Implementation with PyTorch and Hugging Face

Here's an example of how to implement these tokenizers using Hugging Face's tokenizers library and SentencePiece:

from tokenizers import Tokenizer
from tokenizers.models import BPE, WordPiece, Unigram
from tokenizers.trainers import BpeTrainer, WordPieceTrainer, UnigramTrainer
import sentencepiece as spm

# BPE Tokenizer
bpe_tokenizer = Tokenizer(BPE())
bpe_trainer = BpeTrainer(special_tokens=["[UNK]", "[CLS]", "[SEP]", "[PAD]", "[MASK]"])
bpe_tokenizer.train(files=["path/to/files"], trainer=bpe_trainer)

# WordPiece Tokenizer
wp_tokenizer = Tokenizer(WordPiece())
wp_trainer = WordPieceTrainer(special_tokens=["[UNK]", "[CLS]", "[SEP]", "[PAD]", "[MASK]"])
wp_tokenizer.train(files=["path/to/files"], trainer=wp_trainer)

# Unigram Tokenizer
unigram_tokenizer = Tokenizer(Unigram())
unigram_trainer = UnigramTrainer(special_tokens=["[UNK]", "[CLS]", "[SEP]", "[PAD]", "[MASK]"])
unigram_tokenizer.train(files=["path/to/files"], trainer=unigram_trainer)

# SentencePiece Tokenizer
spm.SentencePieceTrainer.train(input="path/to/files", model_prefix="spm_model", model_type="bpe", vocab_size=32000)
sp = spm.SentencePieceProcessor()
sp.load("spm_model.model")

# Example usage
text = "Hello, how are you today?"
print("BPE:", bpe_tokenizer.encode(text).tokens)
print("WordPiece:", wp_tokenizer.encode(text).tokens)
print("Unigram:", unigram_tokenizer.encode(text).tokens)
print("SentencePiece:", sp.encode(text, out_type=str))
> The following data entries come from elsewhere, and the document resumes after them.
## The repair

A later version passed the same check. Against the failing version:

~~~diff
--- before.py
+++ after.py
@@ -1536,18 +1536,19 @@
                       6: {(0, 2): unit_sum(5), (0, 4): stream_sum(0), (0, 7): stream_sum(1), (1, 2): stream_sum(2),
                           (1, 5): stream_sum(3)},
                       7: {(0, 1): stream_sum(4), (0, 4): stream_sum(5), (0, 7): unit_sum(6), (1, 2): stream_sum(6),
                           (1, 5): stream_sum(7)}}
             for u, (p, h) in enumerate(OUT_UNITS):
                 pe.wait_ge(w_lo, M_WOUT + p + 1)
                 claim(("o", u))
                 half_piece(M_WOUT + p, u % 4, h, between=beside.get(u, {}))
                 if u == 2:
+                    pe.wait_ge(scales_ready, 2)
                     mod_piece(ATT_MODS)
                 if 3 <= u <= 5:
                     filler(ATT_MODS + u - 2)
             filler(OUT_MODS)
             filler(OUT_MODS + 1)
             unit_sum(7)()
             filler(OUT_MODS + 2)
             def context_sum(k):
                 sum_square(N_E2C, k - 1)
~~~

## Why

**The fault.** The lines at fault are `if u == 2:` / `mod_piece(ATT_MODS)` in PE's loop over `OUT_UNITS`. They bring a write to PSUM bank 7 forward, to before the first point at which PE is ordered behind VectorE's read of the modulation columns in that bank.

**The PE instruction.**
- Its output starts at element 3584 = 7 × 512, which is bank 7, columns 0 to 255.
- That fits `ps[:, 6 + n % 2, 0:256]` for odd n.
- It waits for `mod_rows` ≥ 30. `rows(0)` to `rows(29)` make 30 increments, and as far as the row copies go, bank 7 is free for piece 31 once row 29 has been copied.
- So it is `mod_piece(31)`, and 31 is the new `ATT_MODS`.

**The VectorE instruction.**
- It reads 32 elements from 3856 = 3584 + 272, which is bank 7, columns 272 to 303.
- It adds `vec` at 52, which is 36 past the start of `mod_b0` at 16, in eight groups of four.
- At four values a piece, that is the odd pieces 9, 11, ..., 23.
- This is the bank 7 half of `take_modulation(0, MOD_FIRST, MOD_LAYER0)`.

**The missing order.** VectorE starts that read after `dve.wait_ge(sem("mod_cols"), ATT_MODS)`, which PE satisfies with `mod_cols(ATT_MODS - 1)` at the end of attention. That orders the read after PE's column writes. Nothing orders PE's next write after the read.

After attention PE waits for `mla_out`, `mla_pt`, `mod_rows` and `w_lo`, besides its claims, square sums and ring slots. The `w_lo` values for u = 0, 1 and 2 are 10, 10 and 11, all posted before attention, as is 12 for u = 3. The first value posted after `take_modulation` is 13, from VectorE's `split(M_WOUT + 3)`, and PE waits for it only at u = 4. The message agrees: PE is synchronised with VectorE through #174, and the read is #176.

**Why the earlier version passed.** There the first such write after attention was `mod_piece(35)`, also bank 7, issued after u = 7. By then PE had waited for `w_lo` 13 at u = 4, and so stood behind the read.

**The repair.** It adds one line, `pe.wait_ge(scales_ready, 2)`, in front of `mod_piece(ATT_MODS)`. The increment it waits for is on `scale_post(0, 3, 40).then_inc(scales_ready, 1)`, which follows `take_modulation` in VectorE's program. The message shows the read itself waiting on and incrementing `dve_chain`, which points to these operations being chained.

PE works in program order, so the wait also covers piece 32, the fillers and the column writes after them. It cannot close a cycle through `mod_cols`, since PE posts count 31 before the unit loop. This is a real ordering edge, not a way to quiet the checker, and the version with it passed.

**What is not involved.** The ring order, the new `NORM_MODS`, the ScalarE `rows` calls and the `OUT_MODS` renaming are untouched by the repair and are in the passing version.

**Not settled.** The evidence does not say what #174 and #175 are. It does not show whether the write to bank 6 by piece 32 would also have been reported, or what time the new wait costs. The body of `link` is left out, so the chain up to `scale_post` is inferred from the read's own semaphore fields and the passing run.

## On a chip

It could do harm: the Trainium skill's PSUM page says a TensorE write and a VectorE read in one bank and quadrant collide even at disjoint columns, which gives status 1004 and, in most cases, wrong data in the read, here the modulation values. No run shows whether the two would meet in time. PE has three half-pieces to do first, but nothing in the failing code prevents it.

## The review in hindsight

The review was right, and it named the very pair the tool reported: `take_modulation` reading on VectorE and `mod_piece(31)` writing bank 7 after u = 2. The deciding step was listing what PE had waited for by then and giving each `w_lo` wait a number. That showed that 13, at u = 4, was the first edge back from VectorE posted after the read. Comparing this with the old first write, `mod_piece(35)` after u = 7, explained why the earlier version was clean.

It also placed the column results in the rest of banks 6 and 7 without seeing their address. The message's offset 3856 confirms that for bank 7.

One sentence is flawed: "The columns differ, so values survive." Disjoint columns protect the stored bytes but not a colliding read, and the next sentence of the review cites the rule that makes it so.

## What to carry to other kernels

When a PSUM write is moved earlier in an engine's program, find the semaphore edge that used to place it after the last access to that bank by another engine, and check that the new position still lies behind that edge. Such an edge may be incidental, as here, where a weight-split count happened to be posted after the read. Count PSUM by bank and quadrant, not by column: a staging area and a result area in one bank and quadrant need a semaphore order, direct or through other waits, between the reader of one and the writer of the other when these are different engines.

This code demonstrates how to create, train, and use each type of tokenizer, including SentencePiece.

Conclusion

Each tokenization algorithm has its strengths and is suited for different types of NLP tasks. BPE and WordPiece are widely used in many popular language models, while Unigram offers a probabilistic approach to tokenization. SentencePiece stands out for its language-agnostic nature and ability to handle raw text input, making it particularly useful for multilingual models and languages without clear word boundaries.

The choice between these algorithms often depends on the specific requirements of the project, the language being processed, computational resources, and the need for language-agnostic processing. As NLP continues to evolve, these tokenization methods play a crucial role in improving the performance and versatility of language models.